Sam Goddamn Kirk is the breakout man-crush in this series for me. Just something delicious about him from his clear intelligence and competence, to the confidence in himself, to the hair (what is it with this show and class haircuts) and he just exudes cool - especially in Chapel's number
 
Ok... that was amusing...

Ah, Engineers getting the Enterprise into trouble since forever.

The 'Apologies' song was amusing.

I really like the titles in song form.

Doc M'Benga does not like bunnies heh? Wonder where I have seen that before....

I like the conference room scene - very Trek.

Why is Kirk there? Again? Oh... yeah romance stuff.

Strong song from La'an there.

Why is Kirk making modifications? Is there no other engineers on Enterprise?

Why is the deflector controlled from the transporter room?

The entire fleet is only 12 ships?

Those visible zips still annoy me - Roddenberry was right that not seeing stuff like that makes things seem more futuristic.

Should an alarm go off when someone turns off the gravity in a room?

General Garkog looks vaguely familiar.... but oddly its not the actor I thought it was.

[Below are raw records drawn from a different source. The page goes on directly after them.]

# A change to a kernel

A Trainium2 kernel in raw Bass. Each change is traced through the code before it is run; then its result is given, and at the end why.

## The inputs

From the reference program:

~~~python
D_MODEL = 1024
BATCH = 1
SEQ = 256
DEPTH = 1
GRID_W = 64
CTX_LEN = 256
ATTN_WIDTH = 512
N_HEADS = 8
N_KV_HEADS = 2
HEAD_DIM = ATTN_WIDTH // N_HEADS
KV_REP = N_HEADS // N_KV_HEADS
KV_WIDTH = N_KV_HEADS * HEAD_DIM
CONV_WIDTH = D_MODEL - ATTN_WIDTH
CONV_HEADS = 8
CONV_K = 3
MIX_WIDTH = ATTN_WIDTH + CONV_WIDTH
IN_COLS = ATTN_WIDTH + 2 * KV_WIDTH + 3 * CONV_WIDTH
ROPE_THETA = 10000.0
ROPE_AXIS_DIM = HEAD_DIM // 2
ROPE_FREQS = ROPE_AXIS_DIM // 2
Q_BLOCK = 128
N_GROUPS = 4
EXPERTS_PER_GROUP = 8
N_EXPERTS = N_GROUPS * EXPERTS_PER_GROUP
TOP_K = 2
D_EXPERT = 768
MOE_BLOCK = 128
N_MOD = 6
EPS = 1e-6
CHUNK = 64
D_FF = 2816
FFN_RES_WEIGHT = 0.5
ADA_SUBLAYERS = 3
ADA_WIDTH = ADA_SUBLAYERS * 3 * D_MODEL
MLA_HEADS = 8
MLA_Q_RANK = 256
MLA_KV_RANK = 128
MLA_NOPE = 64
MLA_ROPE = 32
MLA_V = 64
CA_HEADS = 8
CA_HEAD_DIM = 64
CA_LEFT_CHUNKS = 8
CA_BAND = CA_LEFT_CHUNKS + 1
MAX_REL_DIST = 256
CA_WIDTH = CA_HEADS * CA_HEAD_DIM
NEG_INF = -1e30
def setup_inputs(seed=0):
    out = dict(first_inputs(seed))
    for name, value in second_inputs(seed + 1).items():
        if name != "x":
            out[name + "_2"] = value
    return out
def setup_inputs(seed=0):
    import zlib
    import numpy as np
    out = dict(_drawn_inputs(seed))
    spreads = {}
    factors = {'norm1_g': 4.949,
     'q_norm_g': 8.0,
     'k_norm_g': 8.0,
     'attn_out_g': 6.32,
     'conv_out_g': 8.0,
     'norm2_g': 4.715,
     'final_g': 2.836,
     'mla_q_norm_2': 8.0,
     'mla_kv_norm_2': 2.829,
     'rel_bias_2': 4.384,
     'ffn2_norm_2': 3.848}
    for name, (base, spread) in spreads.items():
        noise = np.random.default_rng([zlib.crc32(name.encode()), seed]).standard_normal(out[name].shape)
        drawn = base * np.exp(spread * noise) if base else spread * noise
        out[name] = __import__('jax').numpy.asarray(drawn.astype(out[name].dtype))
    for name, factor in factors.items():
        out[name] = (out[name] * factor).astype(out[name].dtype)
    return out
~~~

The scene in the bar needed some singing extras.

No dancing Tellerite... shame.

La'an and Kirk.... snog already!

Kirk is already going out with Carol, and she is pregnant? Wow. Poor La'an.

Seriously does no one else work in Engineering?

Spock's Ex song was hard...

Uhura surrounded by equations? Well there is a meme....

I do like that Grand Finale plan. Very smart Uhura there.

Dancing Klingons!! Now that is something I never, ever see!

Nearly late to the dance number there Spock!

Ship coordinated movements and what a KaBoom!

Great to hear the original Trek theme!

"No camping unless it comes with room service" - I agree.

Spock hungover again... lol.

Some good numbers in this episode, nothing likely to earworm for me, but nice stuff.

Dancing was good, you could spot the trained people, and I like Pella and Pike's little boogie on the Bridge after the KABOOM.

One has to wonder if this cast was picked because they could sing?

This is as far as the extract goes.